(Extracted records)
○ ○ ○

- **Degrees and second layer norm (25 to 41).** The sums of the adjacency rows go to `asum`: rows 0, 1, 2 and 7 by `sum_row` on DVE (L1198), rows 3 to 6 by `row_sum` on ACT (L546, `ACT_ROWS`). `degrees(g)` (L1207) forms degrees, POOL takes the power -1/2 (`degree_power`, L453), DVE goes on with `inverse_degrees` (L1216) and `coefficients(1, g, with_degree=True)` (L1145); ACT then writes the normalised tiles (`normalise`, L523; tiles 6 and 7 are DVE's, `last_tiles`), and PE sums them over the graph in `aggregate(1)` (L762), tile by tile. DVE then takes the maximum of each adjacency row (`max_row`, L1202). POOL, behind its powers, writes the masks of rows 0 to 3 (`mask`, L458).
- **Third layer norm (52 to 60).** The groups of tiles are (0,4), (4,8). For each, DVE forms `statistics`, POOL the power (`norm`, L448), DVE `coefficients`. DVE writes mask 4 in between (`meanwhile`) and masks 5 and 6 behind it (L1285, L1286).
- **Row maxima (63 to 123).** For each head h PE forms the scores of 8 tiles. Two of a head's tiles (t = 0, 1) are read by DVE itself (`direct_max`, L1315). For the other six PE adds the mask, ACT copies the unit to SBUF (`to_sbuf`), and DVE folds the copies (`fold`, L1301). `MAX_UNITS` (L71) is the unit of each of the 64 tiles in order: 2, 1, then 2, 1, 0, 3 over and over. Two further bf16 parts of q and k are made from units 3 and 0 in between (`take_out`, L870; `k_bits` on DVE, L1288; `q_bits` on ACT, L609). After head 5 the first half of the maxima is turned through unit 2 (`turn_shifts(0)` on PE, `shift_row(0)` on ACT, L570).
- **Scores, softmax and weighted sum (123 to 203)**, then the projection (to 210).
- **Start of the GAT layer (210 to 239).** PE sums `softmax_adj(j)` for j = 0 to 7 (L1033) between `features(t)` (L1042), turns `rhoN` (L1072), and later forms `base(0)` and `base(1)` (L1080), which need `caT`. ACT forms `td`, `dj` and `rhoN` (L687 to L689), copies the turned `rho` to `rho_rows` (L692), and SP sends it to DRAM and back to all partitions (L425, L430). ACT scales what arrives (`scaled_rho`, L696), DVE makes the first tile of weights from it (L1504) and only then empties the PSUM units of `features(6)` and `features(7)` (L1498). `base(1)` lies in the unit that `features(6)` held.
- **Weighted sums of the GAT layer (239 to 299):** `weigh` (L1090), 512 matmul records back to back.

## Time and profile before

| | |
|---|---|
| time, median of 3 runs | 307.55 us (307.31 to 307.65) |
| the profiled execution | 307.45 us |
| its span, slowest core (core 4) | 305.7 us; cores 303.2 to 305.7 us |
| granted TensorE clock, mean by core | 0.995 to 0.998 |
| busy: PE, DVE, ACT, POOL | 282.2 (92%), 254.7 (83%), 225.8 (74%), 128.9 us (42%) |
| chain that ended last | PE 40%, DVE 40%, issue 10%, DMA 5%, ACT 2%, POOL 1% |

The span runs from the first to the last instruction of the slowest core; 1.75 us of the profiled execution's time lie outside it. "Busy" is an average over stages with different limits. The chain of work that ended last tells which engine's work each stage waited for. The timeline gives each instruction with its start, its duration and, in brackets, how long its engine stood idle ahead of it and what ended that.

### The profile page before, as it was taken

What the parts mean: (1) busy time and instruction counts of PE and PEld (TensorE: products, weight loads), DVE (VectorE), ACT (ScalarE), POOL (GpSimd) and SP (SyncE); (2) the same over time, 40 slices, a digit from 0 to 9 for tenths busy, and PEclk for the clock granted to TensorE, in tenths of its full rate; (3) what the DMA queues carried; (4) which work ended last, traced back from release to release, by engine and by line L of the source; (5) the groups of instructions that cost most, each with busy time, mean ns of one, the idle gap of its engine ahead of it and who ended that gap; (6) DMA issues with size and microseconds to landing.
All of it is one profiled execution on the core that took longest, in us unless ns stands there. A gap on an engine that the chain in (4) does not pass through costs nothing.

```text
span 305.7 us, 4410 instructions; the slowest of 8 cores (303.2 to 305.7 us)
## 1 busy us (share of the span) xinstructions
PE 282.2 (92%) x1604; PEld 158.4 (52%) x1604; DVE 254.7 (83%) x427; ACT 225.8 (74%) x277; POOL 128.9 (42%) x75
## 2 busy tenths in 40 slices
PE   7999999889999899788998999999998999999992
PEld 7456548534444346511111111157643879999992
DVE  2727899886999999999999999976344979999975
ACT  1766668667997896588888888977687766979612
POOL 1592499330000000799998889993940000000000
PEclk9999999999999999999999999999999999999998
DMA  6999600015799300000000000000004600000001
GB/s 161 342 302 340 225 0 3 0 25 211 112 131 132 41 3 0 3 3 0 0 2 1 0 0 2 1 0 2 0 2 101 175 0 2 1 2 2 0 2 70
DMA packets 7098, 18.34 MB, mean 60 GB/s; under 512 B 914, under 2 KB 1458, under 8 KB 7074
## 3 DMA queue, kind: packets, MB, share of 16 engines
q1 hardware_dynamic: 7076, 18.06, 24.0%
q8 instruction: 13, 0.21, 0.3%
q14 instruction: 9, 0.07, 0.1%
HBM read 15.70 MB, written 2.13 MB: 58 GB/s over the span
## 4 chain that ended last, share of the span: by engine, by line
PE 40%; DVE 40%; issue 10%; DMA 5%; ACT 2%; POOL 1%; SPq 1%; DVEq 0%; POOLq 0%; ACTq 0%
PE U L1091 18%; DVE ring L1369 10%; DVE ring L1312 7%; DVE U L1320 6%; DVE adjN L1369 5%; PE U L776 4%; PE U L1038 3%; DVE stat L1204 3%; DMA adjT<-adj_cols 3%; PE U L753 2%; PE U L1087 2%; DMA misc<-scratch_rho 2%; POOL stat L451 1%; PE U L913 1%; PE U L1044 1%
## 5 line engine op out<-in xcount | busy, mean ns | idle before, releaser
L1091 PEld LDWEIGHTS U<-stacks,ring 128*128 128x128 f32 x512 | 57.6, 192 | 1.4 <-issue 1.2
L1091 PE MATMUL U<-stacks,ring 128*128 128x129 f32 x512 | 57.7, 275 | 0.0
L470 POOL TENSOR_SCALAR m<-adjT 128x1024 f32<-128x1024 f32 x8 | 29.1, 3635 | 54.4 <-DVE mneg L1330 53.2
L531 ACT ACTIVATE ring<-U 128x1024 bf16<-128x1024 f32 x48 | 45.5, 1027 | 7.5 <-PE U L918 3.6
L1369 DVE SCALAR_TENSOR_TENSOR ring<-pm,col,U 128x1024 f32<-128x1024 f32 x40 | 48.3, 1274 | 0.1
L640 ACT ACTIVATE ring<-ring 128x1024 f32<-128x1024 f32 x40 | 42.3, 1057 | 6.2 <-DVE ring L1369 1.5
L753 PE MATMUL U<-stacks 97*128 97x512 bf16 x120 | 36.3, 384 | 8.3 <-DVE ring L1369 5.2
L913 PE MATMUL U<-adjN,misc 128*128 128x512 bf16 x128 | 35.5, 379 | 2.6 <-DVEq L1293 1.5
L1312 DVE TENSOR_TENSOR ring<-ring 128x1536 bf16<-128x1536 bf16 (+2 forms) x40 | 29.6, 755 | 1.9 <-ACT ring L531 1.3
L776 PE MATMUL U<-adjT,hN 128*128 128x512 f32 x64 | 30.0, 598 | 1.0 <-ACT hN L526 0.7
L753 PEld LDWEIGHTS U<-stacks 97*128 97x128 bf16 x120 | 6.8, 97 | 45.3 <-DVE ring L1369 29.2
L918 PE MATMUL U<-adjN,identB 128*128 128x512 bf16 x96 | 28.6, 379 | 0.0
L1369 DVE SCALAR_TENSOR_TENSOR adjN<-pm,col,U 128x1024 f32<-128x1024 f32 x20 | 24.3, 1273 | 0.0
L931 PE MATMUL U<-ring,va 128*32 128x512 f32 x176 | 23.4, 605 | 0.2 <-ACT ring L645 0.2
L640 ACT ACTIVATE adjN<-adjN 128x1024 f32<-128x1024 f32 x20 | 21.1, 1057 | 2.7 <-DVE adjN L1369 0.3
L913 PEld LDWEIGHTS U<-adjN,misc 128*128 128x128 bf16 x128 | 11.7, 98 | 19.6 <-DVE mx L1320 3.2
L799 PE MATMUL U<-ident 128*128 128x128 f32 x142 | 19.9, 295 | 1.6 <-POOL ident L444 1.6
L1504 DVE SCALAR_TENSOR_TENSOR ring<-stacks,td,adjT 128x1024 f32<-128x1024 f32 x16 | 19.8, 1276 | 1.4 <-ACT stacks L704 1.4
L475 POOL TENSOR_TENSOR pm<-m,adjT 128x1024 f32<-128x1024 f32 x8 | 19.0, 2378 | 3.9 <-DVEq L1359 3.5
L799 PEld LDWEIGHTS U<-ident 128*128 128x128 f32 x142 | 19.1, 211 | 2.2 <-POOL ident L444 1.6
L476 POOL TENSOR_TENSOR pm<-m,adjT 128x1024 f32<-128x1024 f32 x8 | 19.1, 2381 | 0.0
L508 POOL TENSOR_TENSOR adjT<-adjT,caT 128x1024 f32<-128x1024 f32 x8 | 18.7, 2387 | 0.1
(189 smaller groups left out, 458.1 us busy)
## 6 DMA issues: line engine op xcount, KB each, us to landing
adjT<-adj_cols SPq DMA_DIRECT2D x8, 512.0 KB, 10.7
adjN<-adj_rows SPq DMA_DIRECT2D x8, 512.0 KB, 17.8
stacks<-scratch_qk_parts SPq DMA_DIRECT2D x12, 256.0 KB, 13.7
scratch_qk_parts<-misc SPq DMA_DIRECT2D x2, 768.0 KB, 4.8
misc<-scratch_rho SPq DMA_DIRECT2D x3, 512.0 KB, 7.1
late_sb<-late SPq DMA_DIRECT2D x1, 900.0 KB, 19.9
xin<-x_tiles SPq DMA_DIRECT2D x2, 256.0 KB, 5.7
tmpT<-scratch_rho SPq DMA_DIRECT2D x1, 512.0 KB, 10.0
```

○ ○ ○

▶ Exercise details:
What you return must be the lines above that run from the line with "to 305.7 us |" to the line with "2%, POOL 1% |", inclusive, each copied exactly.

▶ Answer to the exercise:
| its span, slowest core (core 4) | 305.7 us; cores 303.2 to 305.7 us |
| granted TensorE clock, mean by core | 0.995 to 0.998 |
| busy: PE, DVE, ACT, POOL | 282.2 (92%), 254.7 (83%), 225.8 (74%), 128.9 us (42%) |
| chain that ended last | PE 40%, DVE 40%, issue 10%, DMA 5%, ACT 2%, POOL 1% |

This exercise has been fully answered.